Note that the simplex itself in each space has dimension one lower than the ambient space (due to the affine constraint \(\mathbf{1}^\top x = 1\). For example, the simplex in 2D is a 1D line segment, the simplex in 3D is a 2D triangle, and the simplex in 4D is a 3D tetrahedron. Each set has corners at the standard basis vectors and is bounded away from the origin. Higher dimensional probability distributions often arise as product or joint-distributions from lower dimensional independent distributions. For example, consider two independent scenarios each with \(n\) outcomes with probabilities given by the elements of \(x \in \Delta_n\) for Scenario 1 and \(y \in \Delta_n\) for Scenario 2. If the two scenarios are independent, the probability of event \(i\) happening for Scenario 1 and event \(j\) happening for Scenario 2 is given by \(Z_{ij} = x_i y_j\). We can specify the joint distribution of every possible combination of events as an \(n\times n\) matrix $$ Z = xy^\top \in \mathbb{R}^{n \times n} $$ Note that \(Z\) is a valid probability distribution since \(Z_{ij} \geq 0\) for all \(i,j\) and $$ \sum_{ij} Z_{ij} = \mathbf{1}^\top Z \mathbf{1} = (\mathbf{1}^\top x) (y^\top \mathbf{1}) = 1 \cdot 1 = 1 $$ Since \(Z\) is a matrix, to be consistent we will talk about it's vectorized form, \(\text{vec}(Z)\) as living on the simplex in \(\mathbb{R}^{n^2}\) $$ \text{vec}(Z) \in \Delta_{n^2} = \Big\{ \ \ \text{vec}(Z) \ \ \big| \ \ \mathbf{1}^\top \text{vec}(Z) = 1, \ \ \text{vec}(Z) \geq 0 \Big\} $$ We can now make some comments about the full set of joint distributions (both independent and dependent) vs. the subset of independent distributions. The full probability simplex in dimension \(n^2\) is a polytope of dimension \(n^2 - 1\) since, again, it is defined by a single affine constraint. The set of independent distributions is associated with the rank-1 matrices defined above and is determined by the degrees of freedom in \(x\) and \(y\), ie. \(2n\) degrees-of-freedom. In the remainder of this post, we will examine the geometry of these sets in a low dimensional setting and specifically, we will see that the set of independent is a particular non-convex surface in the full joint-distribution simplex.

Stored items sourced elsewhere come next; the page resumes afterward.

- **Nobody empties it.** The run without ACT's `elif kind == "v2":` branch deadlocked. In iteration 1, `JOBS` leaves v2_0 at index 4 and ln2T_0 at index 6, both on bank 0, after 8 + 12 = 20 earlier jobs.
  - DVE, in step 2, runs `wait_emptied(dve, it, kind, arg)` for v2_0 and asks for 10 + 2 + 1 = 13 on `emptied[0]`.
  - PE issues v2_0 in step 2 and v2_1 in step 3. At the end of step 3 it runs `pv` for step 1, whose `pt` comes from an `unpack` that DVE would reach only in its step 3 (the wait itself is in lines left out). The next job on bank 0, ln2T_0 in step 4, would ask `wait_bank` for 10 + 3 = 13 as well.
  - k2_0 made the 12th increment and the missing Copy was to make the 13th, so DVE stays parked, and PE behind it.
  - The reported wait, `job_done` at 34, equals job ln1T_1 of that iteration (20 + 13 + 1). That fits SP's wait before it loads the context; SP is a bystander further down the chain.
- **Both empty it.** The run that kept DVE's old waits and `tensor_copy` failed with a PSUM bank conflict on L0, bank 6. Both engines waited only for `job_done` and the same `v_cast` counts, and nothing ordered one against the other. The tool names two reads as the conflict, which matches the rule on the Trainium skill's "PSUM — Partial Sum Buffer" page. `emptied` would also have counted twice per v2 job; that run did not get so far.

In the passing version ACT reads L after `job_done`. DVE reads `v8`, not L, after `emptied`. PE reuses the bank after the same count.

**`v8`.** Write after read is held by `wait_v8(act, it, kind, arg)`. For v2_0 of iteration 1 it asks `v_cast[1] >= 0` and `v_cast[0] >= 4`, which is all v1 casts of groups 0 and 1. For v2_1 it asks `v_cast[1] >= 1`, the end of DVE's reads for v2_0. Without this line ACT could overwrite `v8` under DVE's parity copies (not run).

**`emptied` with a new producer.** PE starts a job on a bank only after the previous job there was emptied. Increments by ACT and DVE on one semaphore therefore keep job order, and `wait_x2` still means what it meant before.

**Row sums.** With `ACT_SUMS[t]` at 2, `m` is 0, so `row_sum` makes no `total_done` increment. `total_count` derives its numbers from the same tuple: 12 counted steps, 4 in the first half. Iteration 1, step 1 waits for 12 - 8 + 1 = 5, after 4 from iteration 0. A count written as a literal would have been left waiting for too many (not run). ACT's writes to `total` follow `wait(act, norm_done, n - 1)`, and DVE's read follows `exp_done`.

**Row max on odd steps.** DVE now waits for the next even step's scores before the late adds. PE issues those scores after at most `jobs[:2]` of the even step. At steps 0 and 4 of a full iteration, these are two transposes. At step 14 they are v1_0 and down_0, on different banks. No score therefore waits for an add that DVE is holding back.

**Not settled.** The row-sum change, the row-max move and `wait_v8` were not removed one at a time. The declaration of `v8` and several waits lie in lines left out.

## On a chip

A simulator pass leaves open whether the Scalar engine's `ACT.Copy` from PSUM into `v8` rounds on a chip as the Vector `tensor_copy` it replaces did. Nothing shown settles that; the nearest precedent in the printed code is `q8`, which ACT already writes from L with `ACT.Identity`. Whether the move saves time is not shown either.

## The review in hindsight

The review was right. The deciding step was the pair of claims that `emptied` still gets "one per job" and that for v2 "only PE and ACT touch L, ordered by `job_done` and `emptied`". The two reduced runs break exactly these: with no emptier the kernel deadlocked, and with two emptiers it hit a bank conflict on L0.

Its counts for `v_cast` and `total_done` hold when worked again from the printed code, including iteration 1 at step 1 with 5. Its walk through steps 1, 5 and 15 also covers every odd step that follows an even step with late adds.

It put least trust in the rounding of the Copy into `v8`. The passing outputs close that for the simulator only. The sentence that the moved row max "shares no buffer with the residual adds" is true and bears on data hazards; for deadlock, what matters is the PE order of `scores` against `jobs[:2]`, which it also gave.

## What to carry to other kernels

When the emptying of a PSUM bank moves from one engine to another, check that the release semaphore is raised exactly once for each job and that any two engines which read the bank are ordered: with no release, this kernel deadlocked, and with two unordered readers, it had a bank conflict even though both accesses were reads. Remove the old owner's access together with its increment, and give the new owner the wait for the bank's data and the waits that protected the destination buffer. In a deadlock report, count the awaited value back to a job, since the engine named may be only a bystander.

We now consider the case where \(x,y \in \Delta_2 \). We consider the set of independent joint-distributions of the form \(Z = xy^\top \). Vectorized, this set can be defined as a subset of \(\Delta_4\) as follows $$ \mathcal{I} = \Big\{\ \ \text{vec}(Z) \in \mathbb{R}^4 \ \ \big| \ \ Z = xy^\top, \ x \in \Delta_2, \ y \in \Delta_2 \Big\} \subset \Delta_4 $$ For the sake visualization, note that we can parametrize \(\Delta_2\) in the following way $$ \Delta_2 = \Bigg\{ \ \ x \in \mathbb{R}^2 \ \ \bigg| \ \ x = \begin{bmatrix} 1 \\ 0 \end{bmatrix} u + \begin{bmatrix} 0 \\ 1 \end{bmatrix}(1-u), \ 0 \leq u \leq 1, \ u \in \mathbb{R} \Bigg\} $$ Using this parametrization on both \(x \in \Delta_2\) and \(y \in \Delta_2\) with two separate scalar parameters \(u\) and \(v\) both in \([0,1]\), we can parametrize the set \(\mathcal{I}\) as well $$ \begin{aligned} \mathcal{I} = \Bigg\{\ \ \text{vec}(Z) \in \mathbb{R}^4 \ \ \bigg| \ \ Z = & \underbrace{ \begin{bmatrix} 1 & 0 \\ 0 & 0 \end{bmatrix}}_{a} uv+ \underbrace{ \begin{bmatrix} 0 & 1 \\ 0 & 0 \end{bmatrix}}_{b} u(1-v) \\ & + \underbrace{\begin{bmatrix} 0 & 0 \\ 1 & 0 \end{bmatrix}}_{c} (1-u)v + \underbrace{ \begin{bmatrix} 0 & 0 \\ 0 & 1 \end{bmatrix}}_{d} (1-u)(1-v), \ u,v \in [0,1] \Bigg\} \end{aligned} $$ Although, we can't easily plot the 4D vectors labeled \(a,b,c,d\) above we can simply plot a similar parametrization with \(a,b,c,d\) each assigned to a 3D vector. (Since \(\Delta_4\) is actually a 3D polytope no information is lost in doing this.) For no particular reason, we define the four corners of the tetrahedron as the points \(a,b,c,d \in \mathbb{R}^3\) $$ a = \begin{bmatrix}1 \\ -0.3 \\ 0 \end{bmatrix}, \quad b = \begin{bmatrix}-0.3 \\ 1 \\ 0 \end{bmatrix}, \quad c = \begin{bmatrix} 0 \\ 0 \\ 1.3 \end{bmatrix}, \quad d = \begin{bmatrix}-0.7 \\ -0.7 \\ 0. \end{bmatrix} $$ We show this visualization here.

https://www.desmos.com/3d/a106c8ceb2

In the visualization, we also plot out the edges of the tetrahedron for clarity.

A couple things to note: as expected the red surface \(\mathcal{I}\) is contained inside the simplex. It is also clearly a nonlinear surface as a result of the multi-linear structure \(L=xy^\top\).